- _PROBLEM TO WORK ON_: For the string "also", find every matching line in the records and copy it.

- _INPUT DATA_:
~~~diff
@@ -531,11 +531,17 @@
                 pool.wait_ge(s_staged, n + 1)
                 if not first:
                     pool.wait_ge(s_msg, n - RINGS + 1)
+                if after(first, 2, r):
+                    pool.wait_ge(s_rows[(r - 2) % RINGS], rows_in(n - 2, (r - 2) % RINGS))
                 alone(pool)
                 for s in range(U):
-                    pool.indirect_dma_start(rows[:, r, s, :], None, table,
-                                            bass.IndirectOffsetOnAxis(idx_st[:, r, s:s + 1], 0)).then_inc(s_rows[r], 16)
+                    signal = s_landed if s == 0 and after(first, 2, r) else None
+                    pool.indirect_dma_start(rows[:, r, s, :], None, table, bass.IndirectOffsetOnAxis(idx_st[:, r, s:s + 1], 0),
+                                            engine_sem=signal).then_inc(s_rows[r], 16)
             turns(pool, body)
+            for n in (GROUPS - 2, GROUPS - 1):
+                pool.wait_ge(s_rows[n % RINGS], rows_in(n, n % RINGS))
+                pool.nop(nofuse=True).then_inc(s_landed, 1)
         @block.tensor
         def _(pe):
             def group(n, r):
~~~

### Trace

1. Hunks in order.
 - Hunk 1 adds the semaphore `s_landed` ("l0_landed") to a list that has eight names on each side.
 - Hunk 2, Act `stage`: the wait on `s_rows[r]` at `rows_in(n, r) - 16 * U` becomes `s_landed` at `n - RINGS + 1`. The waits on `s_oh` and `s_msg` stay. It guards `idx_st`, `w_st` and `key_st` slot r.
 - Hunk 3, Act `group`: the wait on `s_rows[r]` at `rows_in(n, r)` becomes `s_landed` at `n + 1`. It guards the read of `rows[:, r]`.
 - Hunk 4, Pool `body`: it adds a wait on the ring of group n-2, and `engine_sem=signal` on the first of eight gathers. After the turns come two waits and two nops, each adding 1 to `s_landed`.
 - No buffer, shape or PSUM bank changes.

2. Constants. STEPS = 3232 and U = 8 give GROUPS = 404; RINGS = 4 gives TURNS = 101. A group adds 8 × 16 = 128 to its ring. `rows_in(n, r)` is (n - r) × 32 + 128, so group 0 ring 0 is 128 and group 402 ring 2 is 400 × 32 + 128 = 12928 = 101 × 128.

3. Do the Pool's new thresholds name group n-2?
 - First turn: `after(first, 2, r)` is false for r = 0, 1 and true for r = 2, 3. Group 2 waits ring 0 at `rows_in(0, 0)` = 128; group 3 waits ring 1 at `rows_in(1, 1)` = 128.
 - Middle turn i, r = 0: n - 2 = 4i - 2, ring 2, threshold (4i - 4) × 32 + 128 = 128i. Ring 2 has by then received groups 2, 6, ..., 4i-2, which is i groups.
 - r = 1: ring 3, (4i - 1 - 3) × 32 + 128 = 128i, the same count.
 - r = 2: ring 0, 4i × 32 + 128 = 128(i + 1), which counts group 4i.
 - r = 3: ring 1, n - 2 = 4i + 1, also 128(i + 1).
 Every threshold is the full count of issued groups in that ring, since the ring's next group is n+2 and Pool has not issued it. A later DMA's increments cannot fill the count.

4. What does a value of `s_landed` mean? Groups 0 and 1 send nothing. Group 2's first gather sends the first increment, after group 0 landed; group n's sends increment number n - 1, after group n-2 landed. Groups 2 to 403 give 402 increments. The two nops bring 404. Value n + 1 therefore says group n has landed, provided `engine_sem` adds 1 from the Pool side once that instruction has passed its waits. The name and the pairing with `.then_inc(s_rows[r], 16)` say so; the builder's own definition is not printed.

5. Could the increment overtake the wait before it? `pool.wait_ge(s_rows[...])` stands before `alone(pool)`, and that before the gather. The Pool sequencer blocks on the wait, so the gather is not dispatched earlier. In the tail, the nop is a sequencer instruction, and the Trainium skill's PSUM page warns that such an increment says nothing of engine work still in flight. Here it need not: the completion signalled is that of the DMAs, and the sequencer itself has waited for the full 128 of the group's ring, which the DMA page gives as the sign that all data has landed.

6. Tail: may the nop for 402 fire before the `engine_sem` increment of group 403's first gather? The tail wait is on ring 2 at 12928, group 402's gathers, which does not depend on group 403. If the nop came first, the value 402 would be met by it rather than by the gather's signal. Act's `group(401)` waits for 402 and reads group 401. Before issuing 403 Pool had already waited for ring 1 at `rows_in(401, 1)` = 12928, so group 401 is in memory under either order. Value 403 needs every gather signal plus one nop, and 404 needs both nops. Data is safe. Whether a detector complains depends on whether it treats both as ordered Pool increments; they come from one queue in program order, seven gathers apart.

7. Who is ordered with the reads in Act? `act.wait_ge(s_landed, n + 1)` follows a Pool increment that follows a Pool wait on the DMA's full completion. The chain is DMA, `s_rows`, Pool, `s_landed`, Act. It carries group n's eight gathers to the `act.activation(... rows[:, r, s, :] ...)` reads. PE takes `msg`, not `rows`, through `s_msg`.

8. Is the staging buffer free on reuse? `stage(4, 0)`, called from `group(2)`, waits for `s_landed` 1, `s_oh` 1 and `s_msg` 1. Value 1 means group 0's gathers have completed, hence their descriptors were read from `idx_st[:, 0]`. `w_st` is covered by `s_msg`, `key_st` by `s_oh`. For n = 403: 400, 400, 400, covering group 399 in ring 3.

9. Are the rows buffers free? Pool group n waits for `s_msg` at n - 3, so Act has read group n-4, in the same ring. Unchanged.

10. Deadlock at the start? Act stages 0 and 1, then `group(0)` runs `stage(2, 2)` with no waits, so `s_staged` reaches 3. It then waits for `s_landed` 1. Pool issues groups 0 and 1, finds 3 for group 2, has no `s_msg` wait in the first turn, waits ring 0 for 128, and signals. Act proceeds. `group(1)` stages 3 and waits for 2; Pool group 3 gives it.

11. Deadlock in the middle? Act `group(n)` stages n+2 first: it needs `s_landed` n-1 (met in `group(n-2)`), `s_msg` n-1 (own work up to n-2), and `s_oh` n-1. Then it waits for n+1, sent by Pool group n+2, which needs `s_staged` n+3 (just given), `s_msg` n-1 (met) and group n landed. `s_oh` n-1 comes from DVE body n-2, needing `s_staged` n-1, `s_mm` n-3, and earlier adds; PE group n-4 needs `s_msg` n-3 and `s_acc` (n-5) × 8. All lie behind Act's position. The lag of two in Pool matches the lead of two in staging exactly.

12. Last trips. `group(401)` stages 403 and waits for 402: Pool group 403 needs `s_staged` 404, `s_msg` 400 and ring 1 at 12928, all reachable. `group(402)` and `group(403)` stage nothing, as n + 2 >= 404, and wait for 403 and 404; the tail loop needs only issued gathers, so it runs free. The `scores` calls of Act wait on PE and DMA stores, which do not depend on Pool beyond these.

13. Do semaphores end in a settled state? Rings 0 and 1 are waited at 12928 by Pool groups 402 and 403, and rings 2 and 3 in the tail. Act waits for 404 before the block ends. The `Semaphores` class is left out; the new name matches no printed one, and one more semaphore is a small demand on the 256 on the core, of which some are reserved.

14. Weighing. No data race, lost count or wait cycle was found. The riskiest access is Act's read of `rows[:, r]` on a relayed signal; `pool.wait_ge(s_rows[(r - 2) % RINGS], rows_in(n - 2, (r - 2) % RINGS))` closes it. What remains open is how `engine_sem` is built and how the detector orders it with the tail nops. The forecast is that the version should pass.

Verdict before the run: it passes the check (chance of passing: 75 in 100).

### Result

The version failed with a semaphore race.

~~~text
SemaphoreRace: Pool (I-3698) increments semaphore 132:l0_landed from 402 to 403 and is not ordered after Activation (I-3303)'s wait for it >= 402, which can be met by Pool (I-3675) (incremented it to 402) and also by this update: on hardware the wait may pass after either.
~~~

==

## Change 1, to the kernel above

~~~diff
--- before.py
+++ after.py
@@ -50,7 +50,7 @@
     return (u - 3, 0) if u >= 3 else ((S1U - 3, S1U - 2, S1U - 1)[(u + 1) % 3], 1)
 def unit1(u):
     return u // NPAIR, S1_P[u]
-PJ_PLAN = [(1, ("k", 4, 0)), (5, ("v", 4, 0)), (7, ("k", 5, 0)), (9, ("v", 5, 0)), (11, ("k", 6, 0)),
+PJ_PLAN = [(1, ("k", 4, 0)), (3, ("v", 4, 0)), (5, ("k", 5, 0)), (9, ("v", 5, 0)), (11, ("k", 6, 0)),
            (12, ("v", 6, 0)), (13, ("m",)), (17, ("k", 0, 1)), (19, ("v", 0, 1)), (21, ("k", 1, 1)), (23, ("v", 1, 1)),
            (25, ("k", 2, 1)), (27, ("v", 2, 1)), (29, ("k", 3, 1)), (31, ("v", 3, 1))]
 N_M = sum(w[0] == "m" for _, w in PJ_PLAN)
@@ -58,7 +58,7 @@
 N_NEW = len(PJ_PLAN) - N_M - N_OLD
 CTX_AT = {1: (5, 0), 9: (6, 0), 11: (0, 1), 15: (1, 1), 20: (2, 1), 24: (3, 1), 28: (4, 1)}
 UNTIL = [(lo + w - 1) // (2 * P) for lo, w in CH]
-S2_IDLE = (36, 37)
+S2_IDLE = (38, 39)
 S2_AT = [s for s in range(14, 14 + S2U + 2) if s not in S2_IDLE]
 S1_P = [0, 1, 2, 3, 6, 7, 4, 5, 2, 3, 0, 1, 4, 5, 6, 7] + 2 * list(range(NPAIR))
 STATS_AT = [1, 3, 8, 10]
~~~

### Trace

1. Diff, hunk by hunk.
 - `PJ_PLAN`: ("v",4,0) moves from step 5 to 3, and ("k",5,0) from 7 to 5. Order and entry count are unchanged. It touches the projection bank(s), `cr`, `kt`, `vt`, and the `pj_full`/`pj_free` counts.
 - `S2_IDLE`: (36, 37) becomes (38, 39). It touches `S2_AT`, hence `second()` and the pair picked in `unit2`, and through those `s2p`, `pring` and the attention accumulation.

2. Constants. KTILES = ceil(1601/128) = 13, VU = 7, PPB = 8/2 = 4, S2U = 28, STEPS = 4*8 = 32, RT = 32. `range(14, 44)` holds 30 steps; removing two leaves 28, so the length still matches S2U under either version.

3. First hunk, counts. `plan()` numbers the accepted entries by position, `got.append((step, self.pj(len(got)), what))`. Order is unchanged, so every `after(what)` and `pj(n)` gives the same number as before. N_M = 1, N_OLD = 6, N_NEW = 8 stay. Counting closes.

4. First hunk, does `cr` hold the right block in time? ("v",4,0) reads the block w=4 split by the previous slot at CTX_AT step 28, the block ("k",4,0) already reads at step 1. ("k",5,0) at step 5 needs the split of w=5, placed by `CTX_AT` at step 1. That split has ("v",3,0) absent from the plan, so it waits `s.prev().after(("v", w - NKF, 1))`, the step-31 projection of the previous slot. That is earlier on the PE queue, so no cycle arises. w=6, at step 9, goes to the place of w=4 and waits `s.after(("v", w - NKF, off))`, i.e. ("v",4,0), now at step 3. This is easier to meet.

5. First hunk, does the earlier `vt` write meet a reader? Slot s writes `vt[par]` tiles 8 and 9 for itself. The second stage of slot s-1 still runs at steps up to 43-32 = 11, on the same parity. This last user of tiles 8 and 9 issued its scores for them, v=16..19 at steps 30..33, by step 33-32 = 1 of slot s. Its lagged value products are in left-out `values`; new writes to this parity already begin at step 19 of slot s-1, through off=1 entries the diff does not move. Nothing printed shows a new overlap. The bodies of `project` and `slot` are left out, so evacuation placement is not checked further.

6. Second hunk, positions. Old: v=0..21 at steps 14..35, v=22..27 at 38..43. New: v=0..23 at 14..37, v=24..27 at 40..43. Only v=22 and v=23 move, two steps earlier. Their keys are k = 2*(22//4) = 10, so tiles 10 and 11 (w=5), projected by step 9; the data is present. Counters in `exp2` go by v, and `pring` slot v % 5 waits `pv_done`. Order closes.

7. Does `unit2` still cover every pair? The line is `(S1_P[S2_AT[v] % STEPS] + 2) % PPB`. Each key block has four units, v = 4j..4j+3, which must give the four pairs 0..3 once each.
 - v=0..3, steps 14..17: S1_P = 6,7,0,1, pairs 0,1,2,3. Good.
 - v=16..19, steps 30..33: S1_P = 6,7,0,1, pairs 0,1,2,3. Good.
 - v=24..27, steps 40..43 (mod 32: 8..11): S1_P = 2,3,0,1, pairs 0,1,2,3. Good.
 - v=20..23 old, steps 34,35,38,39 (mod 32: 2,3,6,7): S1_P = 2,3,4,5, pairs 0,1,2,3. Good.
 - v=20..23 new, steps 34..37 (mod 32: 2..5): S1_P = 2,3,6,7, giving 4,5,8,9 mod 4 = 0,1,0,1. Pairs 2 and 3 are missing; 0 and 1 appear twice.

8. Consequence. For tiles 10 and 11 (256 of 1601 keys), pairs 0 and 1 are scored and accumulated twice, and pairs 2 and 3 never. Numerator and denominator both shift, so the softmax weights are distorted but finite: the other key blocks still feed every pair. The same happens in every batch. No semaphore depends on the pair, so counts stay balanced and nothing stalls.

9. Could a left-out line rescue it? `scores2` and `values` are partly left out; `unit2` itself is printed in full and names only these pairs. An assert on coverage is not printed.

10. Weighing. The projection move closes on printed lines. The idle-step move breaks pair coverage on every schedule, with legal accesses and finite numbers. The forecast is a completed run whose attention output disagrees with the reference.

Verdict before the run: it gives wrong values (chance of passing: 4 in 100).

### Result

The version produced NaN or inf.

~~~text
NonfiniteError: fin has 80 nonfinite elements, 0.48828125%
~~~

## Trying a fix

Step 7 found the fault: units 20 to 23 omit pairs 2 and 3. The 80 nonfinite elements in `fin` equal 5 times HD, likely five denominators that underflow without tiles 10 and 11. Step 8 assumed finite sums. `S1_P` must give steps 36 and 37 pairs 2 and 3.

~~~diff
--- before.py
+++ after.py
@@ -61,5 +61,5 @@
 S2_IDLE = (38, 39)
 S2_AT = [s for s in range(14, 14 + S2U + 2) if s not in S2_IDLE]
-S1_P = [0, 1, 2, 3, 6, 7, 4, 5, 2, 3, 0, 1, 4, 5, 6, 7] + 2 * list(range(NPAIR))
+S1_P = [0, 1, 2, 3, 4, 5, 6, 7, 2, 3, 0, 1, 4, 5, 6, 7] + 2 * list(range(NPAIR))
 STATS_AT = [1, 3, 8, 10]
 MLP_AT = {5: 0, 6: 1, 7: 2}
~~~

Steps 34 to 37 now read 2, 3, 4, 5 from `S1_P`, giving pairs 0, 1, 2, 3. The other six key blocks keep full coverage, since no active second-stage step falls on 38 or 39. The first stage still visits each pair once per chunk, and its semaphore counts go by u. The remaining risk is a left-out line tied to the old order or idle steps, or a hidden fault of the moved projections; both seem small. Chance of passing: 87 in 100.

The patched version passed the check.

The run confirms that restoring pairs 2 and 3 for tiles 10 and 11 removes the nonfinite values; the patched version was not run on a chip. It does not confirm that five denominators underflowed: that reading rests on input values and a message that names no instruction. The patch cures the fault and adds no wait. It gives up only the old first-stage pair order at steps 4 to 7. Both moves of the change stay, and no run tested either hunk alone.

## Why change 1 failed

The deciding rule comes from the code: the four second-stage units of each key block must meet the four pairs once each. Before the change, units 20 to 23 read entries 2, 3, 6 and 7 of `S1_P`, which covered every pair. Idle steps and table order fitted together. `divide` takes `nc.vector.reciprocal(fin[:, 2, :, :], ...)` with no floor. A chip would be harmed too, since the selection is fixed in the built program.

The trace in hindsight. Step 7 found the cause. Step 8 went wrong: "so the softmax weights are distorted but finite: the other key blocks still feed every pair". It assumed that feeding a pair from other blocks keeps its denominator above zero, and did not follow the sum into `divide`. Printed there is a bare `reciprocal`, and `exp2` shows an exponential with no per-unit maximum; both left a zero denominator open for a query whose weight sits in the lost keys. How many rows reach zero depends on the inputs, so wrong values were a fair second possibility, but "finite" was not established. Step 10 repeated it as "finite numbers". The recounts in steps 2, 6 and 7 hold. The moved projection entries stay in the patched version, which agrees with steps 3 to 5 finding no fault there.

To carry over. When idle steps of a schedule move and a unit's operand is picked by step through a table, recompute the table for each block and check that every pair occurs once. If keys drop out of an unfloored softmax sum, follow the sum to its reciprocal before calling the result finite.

- _REPLY TO THE EXERCISE_:
 - r = 3: ring 1, n - 2 = 4i + 1, also 128(i + 1).
SemaphoreRace: Pool (I-3698) increments semaphore 132:l0_landed from 402 to 403 and is not ordered after Activation (I-3303)'s wait for it >= 402, which can be met by Pool (I-3675) (incremented it to 402) and also by this update: on hardware the wait may pass after either.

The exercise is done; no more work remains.